DO PRAZO DE 30 DIAS PARA SANAR O VÍCIO

Ainda no artigo 18, porém no parágrafo 1º c/c parágrafo 3°, vemos que é dado ao fornecedor o direito de consertar o produto com vício, desde que este reparo não diminua o valor ou comprometa a qualidade do produto, ou ainda, não se trate de produto essencial.
É importante mencionar que, já há nos tribunais pátrios o entendimento de que um aparelho celular, sob a ótica de nossa sociedade ocidental, deve ser compreendido como um produto essencial1, o que excluiria da hipótese do parágrafo 1º - o prazo para que o fornecedor possa consertar o produto viciado.
Porém não foi assim que a autorizada procedeu, pois ao invés de substituir o aparelho de imediato por outro, tentou sanar o vício, em vão. Dessa forma, pelos prejuízos e transtornos causados pela parte Ré, surge o direito a reparação.

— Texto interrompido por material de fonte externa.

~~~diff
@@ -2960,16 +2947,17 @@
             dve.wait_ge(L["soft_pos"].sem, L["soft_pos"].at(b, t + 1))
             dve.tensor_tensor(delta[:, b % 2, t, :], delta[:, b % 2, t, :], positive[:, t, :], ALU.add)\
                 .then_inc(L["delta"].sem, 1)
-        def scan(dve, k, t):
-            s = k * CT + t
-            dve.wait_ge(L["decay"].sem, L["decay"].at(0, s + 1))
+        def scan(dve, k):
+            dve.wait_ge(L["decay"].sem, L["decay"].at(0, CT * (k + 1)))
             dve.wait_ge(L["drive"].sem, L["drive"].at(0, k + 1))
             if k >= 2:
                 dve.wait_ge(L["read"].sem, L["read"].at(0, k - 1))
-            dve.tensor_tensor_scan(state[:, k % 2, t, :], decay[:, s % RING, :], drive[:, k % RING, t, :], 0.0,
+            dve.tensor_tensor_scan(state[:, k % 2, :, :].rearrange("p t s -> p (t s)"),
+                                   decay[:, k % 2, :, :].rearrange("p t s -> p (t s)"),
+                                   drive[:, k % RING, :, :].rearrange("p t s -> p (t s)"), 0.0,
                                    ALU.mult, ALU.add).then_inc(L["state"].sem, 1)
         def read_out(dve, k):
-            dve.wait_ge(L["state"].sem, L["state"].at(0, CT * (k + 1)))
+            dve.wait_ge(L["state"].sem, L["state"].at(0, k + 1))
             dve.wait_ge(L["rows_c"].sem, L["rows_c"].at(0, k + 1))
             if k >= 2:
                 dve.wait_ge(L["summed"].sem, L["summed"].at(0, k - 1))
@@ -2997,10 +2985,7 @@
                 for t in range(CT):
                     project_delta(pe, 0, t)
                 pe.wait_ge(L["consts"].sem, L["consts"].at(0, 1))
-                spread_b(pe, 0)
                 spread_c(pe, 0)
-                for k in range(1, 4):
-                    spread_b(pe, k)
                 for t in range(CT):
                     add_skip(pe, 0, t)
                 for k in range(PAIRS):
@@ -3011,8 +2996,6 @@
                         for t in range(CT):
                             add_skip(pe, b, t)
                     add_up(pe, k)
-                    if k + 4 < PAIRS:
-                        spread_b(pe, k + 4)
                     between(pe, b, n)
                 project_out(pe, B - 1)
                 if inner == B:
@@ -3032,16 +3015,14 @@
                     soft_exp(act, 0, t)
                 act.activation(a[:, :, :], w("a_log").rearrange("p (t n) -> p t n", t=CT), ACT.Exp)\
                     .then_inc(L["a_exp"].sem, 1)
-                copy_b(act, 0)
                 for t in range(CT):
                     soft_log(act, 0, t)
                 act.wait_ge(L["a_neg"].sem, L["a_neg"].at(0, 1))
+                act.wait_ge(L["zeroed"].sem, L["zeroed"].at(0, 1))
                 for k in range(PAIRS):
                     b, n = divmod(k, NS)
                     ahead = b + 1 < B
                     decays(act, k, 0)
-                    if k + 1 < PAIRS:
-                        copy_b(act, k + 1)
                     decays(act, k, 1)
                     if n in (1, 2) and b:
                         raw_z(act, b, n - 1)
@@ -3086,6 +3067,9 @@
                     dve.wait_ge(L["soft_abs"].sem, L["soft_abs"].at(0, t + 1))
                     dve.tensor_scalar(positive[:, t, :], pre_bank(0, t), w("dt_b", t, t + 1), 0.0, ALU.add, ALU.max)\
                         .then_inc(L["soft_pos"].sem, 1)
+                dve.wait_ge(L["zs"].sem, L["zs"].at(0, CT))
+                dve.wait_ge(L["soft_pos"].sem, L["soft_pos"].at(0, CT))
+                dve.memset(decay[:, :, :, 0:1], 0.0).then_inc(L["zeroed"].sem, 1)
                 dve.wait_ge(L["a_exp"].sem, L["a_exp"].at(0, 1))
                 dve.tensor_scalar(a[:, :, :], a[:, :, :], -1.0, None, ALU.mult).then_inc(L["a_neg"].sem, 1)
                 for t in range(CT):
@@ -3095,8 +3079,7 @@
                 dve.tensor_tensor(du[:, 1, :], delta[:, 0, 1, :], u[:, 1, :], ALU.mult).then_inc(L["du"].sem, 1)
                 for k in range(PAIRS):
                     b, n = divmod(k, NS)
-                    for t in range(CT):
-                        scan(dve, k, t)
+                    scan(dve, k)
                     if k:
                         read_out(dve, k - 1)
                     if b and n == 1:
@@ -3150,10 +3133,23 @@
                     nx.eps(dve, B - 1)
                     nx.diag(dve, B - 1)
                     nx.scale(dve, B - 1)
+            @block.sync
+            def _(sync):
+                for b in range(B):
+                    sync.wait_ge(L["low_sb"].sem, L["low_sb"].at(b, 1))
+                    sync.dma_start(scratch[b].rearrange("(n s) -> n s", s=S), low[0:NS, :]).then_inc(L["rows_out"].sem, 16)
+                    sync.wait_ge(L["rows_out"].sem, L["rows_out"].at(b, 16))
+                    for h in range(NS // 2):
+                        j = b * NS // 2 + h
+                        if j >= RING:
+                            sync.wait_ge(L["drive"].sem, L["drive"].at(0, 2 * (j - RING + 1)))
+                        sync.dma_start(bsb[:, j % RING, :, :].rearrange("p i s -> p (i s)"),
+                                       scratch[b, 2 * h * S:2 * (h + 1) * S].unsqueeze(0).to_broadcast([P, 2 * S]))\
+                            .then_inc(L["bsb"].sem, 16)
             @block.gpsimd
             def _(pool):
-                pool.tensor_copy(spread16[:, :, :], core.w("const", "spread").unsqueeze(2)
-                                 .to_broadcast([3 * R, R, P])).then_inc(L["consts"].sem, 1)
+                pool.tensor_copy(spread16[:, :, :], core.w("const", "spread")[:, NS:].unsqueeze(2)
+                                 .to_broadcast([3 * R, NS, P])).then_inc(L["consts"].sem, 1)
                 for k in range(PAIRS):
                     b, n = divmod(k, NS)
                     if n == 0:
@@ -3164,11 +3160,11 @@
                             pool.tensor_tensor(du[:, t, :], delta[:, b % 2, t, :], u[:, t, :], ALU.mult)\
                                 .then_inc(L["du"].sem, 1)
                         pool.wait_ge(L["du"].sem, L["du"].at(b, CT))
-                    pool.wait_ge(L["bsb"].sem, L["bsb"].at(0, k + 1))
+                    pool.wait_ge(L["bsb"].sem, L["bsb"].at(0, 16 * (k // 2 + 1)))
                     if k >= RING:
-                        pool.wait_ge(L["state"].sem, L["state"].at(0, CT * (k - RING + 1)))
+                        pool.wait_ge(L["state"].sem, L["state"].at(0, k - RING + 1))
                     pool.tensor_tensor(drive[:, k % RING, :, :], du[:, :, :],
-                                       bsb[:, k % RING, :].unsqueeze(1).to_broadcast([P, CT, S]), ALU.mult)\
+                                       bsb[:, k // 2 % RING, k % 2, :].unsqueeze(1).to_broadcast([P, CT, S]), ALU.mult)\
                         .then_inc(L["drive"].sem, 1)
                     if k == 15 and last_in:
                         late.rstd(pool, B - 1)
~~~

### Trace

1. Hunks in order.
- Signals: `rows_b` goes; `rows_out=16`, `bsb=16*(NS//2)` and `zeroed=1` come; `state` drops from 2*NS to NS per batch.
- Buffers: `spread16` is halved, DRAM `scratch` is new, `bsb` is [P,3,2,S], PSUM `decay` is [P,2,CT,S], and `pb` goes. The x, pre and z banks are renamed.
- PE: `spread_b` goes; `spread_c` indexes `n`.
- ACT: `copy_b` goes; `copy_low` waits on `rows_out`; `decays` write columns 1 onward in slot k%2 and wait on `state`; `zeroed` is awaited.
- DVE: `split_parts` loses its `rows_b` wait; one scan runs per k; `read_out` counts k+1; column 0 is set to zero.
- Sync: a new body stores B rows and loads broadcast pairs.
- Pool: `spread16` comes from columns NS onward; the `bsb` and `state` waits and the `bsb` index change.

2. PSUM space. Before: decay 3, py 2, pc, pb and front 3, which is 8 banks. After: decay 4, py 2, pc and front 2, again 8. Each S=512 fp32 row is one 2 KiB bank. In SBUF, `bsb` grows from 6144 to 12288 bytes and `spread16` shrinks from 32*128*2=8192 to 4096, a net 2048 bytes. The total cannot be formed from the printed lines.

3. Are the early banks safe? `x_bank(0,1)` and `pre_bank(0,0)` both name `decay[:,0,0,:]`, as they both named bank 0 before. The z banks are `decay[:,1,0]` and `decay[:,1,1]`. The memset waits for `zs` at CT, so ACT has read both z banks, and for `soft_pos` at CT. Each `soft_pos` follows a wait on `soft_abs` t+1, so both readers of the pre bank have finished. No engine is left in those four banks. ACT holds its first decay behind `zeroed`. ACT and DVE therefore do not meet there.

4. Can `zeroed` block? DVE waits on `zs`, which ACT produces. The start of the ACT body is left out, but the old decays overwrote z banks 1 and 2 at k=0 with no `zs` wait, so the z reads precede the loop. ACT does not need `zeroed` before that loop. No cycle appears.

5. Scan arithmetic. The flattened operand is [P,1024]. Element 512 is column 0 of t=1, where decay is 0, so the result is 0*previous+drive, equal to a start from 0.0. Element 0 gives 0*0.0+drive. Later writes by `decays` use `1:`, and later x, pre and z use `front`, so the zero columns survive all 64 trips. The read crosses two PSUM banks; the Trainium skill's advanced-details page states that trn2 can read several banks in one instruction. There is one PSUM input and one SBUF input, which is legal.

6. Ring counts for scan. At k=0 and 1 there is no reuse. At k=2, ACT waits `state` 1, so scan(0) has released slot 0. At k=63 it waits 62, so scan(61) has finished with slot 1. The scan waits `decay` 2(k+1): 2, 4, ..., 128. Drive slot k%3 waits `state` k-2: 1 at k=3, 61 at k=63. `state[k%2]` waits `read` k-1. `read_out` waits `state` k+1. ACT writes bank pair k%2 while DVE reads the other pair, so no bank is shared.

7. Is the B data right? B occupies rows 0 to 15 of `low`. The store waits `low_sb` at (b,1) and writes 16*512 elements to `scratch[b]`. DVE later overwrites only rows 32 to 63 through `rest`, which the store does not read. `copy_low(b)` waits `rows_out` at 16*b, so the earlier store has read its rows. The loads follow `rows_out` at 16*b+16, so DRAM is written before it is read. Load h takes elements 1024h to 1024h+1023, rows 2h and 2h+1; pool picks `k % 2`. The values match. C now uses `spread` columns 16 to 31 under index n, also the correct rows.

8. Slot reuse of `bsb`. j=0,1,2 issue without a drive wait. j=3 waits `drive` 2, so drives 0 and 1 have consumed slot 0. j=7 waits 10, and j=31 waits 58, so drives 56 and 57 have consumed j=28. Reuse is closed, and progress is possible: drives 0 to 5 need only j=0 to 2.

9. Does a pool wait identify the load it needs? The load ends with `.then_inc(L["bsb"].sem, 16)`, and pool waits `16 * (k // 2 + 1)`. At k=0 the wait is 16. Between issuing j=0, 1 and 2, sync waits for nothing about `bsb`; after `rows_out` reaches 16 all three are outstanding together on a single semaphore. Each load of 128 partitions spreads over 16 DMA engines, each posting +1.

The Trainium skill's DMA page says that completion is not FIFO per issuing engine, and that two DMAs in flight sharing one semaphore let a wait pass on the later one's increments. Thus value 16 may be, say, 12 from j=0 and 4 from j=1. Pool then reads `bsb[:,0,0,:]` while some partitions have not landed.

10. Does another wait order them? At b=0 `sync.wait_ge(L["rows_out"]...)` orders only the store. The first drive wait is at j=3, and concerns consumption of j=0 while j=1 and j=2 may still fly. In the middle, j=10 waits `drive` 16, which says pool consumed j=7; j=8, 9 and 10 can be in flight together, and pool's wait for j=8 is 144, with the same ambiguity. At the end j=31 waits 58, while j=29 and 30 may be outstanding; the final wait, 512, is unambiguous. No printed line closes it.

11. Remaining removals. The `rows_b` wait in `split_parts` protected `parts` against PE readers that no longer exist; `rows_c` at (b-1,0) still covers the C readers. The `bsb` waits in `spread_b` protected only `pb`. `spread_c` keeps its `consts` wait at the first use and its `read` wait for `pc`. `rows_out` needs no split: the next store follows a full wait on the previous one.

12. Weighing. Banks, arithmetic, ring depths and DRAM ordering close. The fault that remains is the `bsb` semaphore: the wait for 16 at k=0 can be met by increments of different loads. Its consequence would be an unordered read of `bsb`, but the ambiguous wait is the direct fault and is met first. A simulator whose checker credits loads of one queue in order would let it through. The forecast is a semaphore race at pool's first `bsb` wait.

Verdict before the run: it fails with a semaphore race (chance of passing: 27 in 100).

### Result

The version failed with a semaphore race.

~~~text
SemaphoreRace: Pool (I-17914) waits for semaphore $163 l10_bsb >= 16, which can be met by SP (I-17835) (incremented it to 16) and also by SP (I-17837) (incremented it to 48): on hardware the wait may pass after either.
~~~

DO DIREITO A REPARAÇÃO PELOS DANOS SOFRIDOS

Ora, constatado o vício do produto considerado essencial, deveria a assistência técnica ter efetuado a troca do aparelho celular de imediato. Ao invés disto, tentou consertá-lo, entretanto nunca logrando êxito para tanto.
Neste interregno, o consumidor continuou obrigado a quitar seu plano de telefonia móvel pós-pago, mesmo sem poder utilizá-lo. Para agravar a situação, a linha telefônica em questão era o meio de contato do Autor com seus clientes.
Dessa forma, surge o direito a reparação pelos danos causados ao consumidor. Preceitua o artigo 6°, inciso VI do Código de Defesa do Consumidor que é um direito básico do consumidor: “a efetiva prevenção e reparação de danos patrimoniais e morais, individuais, coletivos e difusos.
Vislumbra-se que, a parte lesada sofreu danos materiais - ou patrimoniais, pois pagou por um serviço a que não pode gozar e danos morais, pois todo este imbróglio causou transtornos ao consumidor, que com absoluta certeza, ultrapassaram a fronteira do mero aborrecimento.
Por fim, é de se mencionar que acaso viesse a comprovar a perda de um cliente determinado, por exemplo, face ao celular inoperante, poderia inclusive requerer como dano material o lucro cessante sofrido.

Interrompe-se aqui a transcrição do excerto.